Note: cross-posted from my website, where I recently attempted to jot down some brief descriptions of the problem domain I’m currently focused on as well as some tools and techniques I am particularly interested in.

Cloud-based software systems should be considered among the most fascinating artifacts of human civilization. They provide the commercial and social infrastructure of modern life, with each of us probably interacting with many of them daily. We (quite reasonably) do so without any consideration of the dizzying complexity of the underlying software: vast interconnected information, control, and communication flows lurking behind the innocuous app icon on our mobile phone screen, continuously evolving to compete in the marketplace.

But somebody must pilot the Ship of Theseus. While software may ostensibly exist entirely in the pure realm of ones and zeros stored in some source code repository, the smooth and safe operation of a live production service is utterly dependent on the continuous attention of human experts working within carefully developed teams and processes.

However, these professionals cannot touch the CPUs nor smell the error messages. In order to operate our technology, we must use technology. Organizations achieve the extrasensory perception required to infer the state of their systems by instrumenting components to emit terabyte-scale streams of heterogeneous events and numerical measurements that are in turn consumed by a prosthetic nervous system built for the integration and processing of these signals, capable of transducing them into alerts, summaries, and data visualizations suitable for human consumption.

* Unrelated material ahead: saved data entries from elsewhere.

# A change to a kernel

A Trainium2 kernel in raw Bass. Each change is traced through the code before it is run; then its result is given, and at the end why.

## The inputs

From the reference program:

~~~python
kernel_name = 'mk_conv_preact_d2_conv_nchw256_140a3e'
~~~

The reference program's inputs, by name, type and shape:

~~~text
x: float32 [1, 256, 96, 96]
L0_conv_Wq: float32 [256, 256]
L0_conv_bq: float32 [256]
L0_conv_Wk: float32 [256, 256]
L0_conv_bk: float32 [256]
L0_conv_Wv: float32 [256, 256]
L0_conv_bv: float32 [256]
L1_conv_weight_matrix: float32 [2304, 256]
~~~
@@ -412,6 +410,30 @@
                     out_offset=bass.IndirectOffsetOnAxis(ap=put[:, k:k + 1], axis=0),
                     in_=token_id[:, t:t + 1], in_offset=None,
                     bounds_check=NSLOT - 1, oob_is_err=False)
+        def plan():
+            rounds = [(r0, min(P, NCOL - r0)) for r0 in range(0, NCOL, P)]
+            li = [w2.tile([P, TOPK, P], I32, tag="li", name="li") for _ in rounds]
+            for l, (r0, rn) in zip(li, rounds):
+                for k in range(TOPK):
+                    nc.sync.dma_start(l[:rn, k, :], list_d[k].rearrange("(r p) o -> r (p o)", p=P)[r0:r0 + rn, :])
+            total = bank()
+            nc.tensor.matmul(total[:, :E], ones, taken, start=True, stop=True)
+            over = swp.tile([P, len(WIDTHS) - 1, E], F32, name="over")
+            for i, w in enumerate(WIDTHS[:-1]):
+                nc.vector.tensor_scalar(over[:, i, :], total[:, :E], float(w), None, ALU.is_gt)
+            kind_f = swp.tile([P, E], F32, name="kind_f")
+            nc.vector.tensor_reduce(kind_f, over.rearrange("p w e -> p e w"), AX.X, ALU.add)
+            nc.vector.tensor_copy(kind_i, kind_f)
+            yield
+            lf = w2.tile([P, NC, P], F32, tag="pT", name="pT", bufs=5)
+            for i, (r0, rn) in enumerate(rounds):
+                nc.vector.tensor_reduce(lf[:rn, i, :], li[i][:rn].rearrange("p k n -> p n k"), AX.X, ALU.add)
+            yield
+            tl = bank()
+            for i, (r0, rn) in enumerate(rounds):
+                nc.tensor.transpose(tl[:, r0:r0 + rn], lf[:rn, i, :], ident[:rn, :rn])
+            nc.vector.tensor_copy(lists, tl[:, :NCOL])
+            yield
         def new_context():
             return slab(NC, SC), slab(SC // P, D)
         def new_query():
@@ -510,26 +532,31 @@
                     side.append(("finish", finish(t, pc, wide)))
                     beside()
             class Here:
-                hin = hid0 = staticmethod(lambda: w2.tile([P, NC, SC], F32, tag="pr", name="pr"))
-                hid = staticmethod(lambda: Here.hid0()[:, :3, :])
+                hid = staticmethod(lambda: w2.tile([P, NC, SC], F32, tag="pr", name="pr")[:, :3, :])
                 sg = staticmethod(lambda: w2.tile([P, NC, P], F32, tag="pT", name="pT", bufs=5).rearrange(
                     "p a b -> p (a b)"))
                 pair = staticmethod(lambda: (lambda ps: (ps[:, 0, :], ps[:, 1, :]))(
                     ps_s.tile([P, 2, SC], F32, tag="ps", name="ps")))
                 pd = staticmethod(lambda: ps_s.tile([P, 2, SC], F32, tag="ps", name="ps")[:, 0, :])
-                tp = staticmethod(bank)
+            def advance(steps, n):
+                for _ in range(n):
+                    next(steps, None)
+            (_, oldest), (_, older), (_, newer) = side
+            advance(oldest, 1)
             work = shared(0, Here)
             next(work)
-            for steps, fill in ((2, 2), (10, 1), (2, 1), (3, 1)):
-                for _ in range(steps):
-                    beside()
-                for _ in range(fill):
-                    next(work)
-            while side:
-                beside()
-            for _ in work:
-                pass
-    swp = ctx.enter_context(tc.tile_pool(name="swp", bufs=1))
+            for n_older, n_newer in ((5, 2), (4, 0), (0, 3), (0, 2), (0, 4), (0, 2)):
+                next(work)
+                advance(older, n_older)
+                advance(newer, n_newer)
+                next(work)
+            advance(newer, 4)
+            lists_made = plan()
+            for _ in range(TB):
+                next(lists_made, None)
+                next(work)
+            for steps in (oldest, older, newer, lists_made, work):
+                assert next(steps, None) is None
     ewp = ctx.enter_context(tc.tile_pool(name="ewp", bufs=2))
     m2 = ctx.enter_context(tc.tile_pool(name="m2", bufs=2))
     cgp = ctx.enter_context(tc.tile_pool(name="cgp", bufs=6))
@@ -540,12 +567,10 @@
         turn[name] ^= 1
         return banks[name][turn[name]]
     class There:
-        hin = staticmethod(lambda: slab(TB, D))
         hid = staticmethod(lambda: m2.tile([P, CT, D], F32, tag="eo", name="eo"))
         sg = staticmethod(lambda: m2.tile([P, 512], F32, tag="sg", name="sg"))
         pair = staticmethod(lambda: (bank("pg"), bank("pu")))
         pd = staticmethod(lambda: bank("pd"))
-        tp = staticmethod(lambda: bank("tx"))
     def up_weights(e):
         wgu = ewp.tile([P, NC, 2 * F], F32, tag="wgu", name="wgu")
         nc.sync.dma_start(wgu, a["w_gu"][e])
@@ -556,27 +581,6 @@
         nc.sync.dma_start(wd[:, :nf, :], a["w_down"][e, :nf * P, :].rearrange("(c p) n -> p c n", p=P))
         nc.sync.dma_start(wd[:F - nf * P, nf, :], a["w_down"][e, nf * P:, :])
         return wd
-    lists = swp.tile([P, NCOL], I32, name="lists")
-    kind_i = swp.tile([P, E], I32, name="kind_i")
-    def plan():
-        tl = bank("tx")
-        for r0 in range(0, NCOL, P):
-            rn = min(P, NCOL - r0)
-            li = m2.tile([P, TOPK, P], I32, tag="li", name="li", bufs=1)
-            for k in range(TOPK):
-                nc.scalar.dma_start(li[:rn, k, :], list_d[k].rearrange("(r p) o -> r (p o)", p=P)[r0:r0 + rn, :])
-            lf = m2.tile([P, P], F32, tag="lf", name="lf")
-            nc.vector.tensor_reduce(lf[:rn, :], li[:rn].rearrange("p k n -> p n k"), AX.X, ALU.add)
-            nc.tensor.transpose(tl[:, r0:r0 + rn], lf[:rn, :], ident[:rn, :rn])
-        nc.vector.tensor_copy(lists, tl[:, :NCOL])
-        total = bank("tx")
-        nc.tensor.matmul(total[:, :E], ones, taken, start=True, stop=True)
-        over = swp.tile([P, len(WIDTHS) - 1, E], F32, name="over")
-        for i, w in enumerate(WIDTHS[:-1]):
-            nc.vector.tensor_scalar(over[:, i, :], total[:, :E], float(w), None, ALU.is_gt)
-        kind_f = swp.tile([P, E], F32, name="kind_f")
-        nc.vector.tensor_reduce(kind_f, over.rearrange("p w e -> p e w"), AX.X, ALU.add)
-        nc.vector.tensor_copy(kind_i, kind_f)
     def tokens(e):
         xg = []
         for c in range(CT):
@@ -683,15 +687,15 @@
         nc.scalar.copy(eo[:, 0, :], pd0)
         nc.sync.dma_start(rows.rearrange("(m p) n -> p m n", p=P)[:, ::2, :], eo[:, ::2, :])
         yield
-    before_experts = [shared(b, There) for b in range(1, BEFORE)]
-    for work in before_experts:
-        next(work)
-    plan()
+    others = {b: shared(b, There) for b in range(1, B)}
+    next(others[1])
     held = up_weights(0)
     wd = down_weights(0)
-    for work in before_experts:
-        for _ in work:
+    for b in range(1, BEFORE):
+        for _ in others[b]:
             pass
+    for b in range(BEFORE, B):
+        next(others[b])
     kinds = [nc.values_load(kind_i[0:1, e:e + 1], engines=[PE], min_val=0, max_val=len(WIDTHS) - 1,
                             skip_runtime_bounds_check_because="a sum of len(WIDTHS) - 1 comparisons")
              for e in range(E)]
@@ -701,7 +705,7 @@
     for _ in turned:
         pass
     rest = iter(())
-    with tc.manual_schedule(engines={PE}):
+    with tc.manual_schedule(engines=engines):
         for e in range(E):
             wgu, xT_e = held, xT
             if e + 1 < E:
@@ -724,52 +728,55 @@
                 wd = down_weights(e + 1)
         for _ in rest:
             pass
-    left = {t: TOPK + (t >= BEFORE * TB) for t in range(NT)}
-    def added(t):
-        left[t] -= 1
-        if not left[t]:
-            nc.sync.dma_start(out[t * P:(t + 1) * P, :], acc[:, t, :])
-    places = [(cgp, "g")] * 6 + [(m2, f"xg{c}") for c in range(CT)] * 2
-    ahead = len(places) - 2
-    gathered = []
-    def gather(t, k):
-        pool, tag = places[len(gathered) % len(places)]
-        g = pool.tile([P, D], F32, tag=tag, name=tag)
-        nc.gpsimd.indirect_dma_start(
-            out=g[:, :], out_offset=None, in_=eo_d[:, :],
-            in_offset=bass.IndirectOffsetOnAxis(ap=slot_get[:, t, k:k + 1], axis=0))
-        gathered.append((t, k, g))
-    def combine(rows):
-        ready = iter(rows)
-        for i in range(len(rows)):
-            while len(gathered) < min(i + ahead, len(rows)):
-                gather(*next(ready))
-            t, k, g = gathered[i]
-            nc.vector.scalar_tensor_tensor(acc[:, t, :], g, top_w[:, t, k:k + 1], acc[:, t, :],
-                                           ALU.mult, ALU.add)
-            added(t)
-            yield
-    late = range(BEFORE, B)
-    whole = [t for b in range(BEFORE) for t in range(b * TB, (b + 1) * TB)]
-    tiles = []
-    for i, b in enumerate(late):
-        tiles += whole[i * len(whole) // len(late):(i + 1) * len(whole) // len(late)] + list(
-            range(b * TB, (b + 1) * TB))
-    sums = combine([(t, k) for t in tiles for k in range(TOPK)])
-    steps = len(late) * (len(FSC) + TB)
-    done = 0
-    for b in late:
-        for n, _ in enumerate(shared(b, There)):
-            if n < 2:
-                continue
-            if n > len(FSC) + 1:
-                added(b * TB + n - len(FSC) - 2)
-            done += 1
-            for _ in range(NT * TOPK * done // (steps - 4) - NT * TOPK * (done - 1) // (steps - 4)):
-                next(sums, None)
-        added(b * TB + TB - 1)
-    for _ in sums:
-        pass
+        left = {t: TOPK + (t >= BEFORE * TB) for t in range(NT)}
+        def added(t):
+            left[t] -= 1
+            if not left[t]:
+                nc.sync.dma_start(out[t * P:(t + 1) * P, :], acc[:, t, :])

As the complexity and scale of systems continues to grow, a bottleneck is emerging at the interface between the human operators and this keyhole view into the machine world. It is therefore becoming necessary to investigate how we might push (some of) the higher-level “intelligence” across the divide, using automated methods to provide human users with more relevant information, richer contexts, and more powerful tools for exploring, formulating, and testing hypotheses about observed system behaviors. Machine learning and data mining technologies are natural candidate tools for this task.